Comment on Rent is theft
MrMetaKopos@slrpnk.net 1 week agoI don’t deny that coercive relationships exist… but I’m talking about “roots” like tool usage and cooperation in communal animals such as primates. It relates to the context of property ownership because animals mark their territory and use violence to enforce it. Hence why property as a concept is fundamentally violent.
Object ownership isn’t as fundamentally violent the way I see it.
I’m not exactly sure what you’re saying other than land ownership started as violent and tools were shared in small tribal collectives. This seems muddied to me. I don’t think small tribal bands protecting territory or sharing tools with their own tribe translates to a modern rental contract. There is no reason to believe that the origins of those behaviors should trump the reality of how these systems function today.
Today, object ownership allows a person to claim authority over an object that is in someone else’s hands. An ISP can remotely disable a modem. Or a manufacturer software-locks a tractor. This is territorial dominance.
In primitive societies, everyone had access to the tools that allowed them to function and survive. Today, you can be excluded from those tools. The exclusion is the violence.
Renting an object grants someone else the legal right to “mark territory”. This is not like a person letting another tribe member use the communal tool they just finished with.

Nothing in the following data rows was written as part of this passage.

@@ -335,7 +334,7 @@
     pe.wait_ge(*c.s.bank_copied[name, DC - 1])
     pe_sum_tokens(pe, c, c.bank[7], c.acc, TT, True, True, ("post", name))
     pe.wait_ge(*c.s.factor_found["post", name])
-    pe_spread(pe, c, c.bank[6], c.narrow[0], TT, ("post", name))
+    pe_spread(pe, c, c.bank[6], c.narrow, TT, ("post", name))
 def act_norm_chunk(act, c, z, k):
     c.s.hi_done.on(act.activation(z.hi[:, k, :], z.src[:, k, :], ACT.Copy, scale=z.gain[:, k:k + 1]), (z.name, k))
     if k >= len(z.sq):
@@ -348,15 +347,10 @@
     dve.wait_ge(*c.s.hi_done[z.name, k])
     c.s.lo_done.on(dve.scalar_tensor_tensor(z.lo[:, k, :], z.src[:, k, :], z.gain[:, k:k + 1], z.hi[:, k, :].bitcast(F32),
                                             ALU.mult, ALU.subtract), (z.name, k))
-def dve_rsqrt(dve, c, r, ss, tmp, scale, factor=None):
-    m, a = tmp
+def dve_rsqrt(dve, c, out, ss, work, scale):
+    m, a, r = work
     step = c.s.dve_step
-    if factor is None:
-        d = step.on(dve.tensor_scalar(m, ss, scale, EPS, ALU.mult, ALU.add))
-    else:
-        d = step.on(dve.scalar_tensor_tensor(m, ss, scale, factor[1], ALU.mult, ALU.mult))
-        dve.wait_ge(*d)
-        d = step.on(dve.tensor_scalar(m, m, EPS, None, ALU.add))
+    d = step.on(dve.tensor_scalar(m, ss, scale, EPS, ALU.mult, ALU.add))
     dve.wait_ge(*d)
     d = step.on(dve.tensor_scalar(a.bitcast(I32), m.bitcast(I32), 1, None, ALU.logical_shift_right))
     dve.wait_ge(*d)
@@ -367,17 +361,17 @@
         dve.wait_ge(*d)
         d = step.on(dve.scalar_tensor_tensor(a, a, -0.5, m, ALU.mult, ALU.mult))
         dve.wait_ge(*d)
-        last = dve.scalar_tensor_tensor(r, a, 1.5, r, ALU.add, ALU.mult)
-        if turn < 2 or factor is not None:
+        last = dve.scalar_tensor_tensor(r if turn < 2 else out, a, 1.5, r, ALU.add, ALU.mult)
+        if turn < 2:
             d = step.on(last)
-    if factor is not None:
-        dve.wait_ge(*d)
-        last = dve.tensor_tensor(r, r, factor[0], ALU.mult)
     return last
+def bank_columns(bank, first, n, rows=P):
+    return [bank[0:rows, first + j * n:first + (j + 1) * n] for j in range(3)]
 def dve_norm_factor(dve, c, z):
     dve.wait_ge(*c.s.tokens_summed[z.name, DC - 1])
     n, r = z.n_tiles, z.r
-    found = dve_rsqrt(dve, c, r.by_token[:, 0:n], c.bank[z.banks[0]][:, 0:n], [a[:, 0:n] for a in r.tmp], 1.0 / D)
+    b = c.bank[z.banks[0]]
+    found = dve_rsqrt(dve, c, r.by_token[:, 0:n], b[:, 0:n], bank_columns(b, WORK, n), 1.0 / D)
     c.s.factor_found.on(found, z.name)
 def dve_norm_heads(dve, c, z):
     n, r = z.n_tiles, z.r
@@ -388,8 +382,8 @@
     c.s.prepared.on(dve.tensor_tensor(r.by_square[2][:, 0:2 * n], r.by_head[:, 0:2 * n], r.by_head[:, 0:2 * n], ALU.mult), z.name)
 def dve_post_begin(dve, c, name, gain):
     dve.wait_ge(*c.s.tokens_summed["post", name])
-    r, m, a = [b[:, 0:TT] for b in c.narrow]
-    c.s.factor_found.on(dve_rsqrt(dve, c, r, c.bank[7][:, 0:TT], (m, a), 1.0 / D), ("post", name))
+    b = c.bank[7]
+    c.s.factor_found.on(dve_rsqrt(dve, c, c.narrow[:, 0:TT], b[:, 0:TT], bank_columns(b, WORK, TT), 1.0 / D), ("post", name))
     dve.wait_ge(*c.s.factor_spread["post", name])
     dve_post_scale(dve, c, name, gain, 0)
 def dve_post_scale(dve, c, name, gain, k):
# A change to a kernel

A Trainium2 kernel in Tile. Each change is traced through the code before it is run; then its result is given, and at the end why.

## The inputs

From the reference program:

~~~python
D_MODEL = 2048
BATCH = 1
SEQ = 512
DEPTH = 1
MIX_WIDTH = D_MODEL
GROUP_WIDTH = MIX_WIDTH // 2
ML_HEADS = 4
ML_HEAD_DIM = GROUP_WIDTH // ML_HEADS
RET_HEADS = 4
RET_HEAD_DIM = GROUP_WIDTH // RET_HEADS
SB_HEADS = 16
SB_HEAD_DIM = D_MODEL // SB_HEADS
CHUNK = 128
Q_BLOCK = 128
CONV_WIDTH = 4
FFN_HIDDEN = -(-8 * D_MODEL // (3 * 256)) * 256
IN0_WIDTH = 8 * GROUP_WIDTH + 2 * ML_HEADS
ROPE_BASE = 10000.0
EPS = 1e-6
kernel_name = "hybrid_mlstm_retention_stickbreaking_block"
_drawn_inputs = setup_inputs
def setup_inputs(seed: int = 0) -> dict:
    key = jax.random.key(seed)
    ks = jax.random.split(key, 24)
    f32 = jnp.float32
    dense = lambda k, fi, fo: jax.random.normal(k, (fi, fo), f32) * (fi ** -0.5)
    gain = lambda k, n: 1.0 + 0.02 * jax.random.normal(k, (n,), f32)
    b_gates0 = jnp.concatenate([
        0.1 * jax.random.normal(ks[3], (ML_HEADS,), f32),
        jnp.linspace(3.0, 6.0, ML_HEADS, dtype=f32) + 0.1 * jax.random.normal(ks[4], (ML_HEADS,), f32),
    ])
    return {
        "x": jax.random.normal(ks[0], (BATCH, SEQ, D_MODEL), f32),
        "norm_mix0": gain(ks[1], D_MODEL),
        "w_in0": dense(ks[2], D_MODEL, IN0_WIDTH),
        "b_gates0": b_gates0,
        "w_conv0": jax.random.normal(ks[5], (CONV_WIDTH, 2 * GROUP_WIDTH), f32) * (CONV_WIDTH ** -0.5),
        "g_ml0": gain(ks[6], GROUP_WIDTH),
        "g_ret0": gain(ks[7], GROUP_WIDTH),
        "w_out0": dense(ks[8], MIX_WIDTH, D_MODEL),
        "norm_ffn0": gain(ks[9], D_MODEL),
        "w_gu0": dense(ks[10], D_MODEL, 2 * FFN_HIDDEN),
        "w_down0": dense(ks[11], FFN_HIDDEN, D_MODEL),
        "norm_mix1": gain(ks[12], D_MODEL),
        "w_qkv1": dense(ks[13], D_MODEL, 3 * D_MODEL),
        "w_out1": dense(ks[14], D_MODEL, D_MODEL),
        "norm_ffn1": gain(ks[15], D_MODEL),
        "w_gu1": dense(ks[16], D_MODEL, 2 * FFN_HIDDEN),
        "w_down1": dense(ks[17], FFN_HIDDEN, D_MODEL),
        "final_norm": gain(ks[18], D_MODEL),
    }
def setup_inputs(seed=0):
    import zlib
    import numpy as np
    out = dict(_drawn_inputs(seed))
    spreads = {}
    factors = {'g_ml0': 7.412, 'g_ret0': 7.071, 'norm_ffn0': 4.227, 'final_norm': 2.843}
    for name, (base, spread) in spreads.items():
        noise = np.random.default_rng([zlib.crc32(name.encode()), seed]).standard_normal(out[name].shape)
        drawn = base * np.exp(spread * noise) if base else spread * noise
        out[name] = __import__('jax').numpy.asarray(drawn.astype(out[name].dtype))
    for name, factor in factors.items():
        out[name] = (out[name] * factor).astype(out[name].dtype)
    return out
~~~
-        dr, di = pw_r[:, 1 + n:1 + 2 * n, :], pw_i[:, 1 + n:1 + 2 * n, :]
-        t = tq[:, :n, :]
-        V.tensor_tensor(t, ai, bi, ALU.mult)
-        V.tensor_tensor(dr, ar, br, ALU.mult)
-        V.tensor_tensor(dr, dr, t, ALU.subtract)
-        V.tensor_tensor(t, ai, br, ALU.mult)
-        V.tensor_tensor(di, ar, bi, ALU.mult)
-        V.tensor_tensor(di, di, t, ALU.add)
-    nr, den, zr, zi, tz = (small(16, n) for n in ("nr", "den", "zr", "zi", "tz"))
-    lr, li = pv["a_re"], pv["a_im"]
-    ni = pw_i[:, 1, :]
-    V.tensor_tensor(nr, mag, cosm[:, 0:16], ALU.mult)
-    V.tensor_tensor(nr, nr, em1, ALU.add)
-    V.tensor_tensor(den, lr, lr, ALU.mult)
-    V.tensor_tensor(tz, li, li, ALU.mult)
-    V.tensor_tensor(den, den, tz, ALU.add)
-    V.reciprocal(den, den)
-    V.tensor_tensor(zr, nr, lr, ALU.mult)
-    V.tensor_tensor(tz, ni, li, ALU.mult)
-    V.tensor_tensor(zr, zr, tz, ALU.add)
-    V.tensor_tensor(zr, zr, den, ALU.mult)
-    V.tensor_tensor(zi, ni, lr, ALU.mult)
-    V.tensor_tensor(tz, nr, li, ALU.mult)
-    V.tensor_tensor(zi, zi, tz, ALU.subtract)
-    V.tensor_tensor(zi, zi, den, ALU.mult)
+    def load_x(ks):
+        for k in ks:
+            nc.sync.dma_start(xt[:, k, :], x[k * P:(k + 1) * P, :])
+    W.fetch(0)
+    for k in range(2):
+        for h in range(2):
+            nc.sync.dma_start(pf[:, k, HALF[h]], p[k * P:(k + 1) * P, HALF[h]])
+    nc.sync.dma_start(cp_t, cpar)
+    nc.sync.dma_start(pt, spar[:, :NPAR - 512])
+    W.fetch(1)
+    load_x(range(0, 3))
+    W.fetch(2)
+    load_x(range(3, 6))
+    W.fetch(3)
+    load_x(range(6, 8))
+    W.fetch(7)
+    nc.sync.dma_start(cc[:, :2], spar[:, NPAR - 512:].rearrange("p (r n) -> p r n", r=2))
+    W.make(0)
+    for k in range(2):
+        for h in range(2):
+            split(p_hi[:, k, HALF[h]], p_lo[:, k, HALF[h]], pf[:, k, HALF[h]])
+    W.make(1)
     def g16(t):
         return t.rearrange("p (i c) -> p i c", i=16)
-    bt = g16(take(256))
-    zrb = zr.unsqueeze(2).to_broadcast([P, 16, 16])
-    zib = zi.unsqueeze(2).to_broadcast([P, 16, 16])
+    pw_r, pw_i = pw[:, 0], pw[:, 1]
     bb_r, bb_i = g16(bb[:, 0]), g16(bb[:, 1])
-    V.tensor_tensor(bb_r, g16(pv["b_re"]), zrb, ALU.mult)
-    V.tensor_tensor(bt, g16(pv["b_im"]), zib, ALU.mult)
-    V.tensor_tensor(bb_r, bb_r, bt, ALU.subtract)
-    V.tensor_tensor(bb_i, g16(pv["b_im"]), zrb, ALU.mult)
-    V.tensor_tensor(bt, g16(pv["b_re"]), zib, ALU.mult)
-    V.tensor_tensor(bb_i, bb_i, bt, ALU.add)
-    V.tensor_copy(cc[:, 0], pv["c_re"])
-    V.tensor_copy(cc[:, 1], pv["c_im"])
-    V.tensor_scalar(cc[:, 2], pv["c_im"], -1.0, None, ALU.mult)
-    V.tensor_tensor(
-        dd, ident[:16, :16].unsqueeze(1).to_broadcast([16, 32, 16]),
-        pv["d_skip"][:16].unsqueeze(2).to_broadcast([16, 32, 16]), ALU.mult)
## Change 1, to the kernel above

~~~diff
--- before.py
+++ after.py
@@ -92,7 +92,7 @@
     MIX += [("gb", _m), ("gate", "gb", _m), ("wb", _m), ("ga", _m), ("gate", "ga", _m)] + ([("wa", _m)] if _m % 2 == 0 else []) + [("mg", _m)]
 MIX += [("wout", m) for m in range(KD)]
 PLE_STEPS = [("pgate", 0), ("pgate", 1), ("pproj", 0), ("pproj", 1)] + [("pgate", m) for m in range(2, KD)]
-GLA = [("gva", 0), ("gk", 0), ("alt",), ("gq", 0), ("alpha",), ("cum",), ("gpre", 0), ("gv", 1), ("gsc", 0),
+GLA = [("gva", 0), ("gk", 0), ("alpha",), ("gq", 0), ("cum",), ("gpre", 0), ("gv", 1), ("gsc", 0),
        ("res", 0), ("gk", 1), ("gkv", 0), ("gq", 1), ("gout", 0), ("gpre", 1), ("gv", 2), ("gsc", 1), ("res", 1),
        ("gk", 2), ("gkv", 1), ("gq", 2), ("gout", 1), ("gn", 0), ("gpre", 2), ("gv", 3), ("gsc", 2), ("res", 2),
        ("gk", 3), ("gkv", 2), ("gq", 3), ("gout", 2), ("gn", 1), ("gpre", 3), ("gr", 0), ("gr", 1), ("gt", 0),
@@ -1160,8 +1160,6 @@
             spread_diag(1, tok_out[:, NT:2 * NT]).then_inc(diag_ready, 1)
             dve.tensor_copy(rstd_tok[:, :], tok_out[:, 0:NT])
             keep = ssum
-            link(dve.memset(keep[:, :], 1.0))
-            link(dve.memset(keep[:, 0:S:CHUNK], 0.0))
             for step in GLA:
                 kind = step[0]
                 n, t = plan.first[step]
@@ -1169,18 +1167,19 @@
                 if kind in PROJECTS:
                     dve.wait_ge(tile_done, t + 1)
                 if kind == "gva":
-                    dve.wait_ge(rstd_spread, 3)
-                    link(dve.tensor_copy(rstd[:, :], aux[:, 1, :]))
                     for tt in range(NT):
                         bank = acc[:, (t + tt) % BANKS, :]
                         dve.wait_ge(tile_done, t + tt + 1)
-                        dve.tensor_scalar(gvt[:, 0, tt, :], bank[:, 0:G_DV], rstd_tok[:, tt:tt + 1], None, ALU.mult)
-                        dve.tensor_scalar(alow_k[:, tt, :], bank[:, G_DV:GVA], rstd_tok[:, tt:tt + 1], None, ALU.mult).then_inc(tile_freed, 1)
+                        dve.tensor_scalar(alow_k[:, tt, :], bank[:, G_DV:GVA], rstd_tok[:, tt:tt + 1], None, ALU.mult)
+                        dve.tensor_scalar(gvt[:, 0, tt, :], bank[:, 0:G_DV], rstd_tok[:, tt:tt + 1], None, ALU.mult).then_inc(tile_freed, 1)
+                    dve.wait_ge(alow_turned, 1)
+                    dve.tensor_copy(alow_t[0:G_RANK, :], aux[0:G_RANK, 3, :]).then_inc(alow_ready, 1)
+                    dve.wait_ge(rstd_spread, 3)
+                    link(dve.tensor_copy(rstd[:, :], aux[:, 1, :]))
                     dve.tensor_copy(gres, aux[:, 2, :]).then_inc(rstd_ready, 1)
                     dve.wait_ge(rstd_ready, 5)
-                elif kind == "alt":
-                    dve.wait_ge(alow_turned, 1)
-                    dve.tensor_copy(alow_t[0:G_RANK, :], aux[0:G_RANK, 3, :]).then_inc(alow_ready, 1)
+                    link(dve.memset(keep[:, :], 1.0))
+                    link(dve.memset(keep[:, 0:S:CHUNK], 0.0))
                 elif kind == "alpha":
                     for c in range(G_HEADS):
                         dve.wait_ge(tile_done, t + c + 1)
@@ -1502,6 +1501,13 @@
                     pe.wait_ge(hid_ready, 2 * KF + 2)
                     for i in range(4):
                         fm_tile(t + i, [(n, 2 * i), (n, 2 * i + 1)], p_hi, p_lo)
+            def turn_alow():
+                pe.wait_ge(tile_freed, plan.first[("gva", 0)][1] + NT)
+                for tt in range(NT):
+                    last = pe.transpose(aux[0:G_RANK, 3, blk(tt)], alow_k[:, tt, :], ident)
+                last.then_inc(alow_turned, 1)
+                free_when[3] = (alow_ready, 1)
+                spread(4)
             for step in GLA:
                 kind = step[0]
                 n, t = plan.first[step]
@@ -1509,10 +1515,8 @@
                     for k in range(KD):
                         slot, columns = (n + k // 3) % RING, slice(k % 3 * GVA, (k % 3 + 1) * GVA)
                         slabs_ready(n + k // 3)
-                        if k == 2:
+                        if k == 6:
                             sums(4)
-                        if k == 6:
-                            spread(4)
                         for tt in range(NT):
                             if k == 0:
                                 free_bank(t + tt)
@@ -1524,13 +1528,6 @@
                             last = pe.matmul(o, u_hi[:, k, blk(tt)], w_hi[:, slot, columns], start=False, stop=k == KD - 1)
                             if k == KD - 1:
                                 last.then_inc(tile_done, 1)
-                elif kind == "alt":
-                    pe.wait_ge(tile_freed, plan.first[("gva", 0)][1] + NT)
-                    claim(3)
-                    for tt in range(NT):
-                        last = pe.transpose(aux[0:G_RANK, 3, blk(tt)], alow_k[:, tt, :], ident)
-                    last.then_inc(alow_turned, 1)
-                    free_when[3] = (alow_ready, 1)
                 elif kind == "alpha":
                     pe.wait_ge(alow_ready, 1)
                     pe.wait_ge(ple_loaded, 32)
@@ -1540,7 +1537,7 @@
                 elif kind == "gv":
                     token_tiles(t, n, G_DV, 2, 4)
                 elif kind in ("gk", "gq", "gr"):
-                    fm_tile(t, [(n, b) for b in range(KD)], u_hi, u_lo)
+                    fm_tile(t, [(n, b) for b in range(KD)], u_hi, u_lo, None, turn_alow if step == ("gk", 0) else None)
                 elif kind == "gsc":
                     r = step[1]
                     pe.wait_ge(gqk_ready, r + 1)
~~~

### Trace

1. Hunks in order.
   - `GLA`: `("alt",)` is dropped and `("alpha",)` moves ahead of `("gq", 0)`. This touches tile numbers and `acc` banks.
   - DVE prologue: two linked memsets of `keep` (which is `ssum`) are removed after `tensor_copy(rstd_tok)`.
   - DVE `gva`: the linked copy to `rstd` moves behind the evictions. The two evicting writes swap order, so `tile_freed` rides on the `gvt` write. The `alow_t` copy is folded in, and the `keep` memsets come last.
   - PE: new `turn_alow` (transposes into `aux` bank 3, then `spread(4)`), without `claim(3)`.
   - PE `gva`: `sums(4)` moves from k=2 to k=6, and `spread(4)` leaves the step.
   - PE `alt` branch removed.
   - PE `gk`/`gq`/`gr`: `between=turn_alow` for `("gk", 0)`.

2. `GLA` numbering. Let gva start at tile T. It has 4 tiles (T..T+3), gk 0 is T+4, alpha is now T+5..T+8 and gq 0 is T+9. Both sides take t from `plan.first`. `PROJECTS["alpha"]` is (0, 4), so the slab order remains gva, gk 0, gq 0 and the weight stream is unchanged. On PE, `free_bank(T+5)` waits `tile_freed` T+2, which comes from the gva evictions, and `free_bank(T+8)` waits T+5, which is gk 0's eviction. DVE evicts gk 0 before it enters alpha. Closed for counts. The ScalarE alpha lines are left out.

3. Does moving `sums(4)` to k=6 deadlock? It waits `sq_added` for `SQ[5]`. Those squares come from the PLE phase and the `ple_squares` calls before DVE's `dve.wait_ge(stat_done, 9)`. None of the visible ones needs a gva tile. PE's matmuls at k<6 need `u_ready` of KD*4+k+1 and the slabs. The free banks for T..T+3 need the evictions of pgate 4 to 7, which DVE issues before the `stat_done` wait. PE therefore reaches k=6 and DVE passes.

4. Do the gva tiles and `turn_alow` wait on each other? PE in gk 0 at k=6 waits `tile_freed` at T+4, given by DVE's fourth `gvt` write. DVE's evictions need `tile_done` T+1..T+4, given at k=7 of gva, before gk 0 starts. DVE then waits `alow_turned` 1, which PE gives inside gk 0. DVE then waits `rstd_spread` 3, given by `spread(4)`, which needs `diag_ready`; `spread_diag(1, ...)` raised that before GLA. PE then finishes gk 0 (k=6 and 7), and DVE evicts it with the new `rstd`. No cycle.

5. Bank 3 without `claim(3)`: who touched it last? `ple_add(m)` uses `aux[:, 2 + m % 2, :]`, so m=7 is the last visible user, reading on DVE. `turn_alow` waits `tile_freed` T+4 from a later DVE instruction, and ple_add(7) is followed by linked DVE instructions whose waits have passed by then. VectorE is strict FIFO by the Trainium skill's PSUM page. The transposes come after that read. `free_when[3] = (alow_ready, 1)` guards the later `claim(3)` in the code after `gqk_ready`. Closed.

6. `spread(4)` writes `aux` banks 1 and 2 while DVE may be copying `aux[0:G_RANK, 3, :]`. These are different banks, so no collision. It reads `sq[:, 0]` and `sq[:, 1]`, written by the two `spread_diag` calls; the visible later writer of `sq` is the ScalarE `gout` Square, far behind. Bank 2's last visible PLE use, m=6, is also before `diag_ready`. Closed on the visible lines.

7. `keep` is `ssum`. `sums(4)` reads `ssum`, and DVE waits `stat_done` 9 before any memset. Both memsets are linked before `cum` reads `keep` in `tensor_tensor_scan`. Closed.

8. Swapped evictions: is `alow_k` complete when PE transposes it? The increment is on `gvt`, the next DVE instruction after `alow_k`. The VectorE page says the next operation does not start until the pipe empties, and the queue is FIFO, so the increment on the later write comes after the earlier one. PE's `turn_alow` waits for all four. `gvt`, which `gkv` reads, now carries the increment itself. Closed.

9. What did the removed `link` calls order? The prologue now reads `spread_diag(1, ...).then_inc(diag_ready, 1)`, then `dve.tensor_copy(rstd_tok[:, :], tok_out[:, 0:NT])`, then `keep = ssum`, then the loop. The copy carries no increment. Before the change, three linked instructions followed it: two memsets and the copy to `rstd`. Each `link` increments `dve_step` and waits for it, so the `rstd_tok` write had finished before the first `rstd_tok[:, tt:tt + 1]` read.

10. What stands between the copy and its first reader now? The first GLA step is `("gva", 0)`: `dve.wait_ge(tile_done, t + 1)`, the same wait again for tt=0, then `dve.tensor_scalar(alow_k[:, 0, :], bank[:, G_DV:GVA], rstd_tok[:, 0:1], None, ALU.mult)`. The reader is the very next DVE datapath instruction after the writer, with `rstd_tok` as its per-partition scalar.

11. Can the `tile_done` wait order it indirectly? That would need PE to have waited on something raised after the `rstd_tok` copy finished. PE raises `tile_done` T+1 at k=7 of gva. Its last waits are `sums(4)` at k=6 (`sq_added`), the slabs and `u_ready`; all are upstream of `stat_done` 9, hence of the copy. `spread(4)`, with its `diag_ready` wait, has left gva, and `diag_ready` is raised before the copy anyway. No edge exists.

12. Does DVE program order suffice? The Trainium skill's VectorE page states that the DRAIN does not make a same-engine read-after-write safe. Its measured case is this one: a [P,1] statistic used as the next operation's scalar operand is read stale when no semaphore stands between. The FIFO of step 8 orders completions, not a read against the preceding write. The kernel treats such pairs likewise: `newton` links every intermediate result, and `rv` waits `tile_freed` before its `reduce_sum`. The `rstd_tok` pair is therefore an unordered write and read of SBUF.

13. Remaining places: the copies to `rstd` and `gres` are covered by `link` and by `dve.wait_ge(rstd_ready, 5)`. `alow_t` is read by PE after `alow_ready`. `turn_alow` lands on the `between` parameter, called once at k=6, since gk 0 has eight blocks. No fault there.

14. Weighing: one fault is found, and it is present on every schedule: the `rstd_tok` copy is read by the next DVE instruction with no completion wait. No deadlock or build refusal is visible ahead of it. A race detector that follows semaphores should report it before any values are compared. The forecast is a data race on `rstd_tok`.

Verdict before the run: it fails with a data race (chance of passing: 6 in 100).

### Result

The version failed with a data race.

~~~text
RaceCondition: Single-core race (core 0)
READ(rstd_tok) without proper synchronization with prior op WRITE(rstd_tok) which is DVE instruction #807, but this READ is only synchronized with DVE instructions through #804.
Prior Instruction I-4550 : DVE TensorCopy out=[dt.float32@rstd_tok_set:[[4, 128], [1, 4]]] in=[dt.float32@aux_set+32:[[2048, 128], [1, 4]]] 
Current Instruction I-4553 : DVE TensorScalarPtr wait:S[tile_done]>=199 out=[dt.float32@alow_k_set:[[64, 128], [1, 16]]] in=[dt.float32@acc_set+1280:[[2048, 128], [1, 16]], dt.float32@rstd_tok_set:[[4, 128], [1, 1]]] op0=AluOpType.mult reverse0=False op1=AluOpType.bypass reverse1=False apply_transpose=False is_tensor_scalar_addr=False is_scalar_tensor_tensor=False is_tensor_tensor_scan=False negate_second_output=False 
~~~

Those tools were communal and not private property. Renting an object is part of a fleet of tools you don’t use or plan to use. They protect that profit stream like a pack of chimpanzees patrolling their territory and evicting intruders with violence. modern owners can rip a tool from your hands by locking you out remotely by executing a script.
TBF One could also argue that …
Are you making this argument? Should I spend time addressing it?